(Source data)

== == ==

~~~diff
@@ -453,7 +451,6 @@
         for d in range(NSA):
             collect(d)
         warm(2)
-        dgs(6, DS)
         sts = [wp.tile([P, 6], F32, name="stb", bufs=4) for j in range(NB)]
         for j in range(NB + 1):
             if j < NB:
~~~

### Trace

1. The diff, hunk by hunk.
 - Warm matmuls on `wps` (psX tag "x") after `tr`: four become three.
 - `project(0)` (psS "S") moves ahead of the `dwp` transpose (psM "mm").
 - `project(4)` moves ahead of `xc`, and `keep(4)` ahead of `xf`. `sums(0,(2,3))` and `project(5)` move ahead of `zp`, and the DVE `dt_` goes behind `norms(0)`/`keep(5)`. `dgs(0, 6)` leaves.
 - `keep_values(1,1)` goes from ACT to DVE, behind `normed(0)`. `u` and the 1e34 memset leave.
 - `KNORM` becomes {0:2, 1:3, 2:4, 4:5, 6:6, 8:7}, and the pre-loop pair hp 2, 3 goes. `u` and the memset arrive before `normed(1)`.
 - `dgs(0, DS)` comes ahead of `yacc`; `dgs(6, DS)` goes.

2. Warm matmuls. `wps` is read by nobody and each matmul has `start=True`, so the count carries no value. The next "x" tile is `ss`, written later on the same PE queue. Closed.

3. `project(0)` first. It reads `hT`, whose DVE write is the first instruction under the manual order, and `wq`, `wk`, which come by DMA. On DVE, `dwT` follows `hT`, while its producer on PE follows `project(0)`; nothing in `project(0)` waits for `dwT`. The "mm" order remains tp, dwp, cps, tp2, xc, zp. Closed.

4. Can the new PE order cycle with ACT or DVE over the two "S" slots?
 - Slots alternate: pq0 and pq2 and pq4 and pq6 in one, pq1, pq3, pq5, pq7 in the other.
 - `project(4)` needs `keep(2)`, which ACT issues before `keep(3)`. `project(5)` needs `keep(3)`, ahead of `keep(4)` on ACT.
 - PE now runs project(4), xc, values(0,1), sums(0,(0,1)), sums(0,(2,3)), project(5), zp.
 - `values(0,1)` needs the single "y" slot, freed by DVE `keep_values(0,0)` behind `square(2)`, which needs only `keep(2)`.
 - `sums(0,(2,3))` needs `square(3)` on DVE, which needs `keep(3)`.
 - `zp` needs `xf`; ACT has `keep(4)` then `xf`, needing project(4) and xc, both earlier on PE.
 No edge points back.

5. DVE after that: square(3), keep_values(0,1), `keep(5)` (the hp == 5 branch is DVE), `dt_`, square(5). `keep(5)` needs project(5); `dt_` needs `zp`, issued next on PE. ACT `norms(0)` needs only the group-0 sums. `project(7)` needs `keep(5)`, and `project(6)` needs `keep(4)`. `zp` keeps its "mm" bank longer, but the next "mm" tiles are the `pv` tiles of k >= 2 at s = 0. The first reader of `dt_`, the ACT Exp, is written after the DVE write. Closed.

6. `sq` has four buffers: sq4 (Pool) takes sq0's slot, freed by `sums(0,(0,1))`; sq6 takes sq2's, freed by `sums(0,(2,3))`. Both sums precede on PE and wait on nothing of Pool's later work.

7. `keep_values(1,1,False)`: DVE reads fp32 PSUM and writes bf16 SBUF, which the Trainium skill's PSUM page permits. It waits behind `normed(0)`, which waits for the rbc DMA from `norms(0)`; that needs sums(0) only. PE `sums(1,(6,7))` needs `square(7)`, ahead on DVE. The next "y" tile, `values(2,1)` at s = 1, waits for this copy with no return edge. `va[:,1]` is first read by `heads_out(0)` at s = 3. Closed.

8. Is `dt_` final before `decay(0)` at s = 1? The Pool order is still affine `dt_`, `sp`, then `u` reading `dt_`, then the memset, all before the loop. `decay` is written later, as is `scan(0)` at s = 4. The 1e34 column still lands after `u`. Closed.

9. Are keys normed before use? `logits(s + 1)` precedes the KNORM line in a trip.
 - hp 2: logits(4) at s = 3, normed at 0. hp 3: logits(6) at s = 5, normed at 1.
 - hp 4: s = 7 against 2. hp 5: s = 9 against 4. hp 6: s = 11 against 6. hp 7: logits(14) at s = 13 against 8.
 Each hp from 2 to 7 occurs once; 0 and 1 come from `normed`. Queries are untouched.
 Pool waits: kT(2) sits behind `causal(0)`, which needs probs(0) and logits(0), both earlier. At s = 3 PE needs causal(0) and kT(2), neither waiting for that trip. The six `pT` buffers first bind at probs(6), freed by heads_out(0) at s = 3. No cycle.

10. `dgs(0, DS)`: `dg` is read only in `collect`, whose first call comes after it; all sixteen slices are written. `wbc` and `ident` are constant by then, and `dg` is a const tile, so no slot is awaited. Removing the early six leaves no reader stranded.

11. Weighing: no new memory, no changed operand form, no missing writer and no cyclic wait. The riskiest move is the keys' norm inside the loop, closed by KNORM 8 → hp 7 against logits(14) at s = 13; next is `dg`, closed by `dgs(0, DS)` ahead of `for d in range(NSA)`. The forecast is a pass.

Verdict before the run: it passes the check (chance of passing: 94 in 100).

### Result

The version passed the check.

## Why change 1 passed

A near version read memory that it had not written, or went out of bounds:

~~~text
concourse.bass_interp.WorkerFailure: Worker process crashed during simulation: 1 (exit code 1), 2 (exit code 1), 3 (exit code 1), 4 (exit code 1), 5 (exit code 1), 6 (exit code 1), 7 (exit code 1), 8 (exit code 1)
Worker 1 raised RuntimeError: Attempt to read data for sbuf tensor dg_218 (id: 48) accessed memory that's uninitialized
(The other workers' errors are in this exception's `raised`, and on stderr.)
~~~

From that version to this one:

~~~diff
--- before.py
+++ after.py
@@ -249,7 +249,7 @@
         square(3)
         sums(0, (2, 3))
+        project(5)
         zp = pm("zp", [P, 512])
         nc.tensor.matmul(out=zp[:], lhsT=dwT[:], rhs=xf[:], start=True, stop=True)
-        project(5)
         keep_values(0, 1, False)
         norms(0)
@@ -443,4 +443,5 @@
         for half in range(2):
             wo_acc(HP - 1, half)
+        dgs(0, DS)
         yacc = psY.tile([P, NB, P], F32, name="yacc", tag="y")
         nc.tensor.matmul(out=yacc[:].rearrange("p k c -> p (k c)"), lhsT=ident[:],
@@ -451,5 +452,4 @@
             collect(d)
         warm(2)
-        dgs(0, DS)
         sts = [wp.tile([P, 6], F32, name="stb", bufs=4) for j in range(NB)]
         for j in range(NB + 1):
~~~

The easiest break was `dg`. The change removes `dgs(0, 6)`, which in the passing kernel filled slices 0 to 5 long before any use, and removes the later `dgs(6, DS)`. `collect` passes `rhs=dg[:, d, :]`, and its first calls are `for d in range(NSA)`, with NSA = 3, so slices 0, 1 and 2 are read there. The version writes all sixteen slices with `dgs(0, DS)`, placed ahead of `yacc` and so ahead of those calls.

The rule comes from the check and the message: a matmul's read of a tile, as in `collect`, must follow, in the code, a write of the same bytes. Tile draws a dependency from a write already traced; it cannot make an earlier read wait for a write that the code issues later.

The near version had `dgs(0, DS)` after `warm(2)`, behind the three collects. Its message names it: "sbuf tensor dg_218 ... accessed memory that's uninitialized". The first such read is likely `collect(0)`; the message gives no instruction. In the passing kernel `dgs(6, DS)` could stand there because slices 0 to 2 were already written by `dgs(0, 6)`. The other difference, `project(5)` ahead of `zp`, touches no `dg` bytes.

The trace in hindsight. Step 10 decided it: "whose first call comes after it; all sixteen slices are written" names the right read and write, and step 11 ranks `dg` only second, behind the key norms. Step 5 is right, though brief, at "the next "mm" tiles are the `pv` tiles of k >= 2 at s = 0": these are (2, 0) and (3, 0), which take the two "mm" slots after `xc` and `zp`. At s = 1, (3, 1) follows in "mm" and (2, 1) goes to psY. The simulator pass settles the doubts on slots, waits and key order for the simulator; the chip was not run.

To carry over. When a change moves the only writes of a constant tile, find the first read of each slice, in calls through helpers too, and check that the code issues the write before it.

== == ==

Your task
Please go through the data above and copy each line that has the word "memset".

Answer for this exercise
 - `keep_values(1,1)` goes from ACT to DVE, behind `normed(0)`. `u` and the 1e34 memset leave.
 - `KNORM` becomes {0:2, 1:3, 2:4, 4:5, 6:6, 8:7}, and the pre-loop pair hp 2, 3 goes. `u` and the memset arrive before `normed(1)`.
8. Is `dt_` final before `decay(0)` at s = 1? The Pool order is still affine `dt_`, `sp`, then `u` reading `dt_`, then the memset, all before the loop. `decay` is written later, as is `scan(0)` at s = 4. The 1e34 column still lands after `u`. Closed.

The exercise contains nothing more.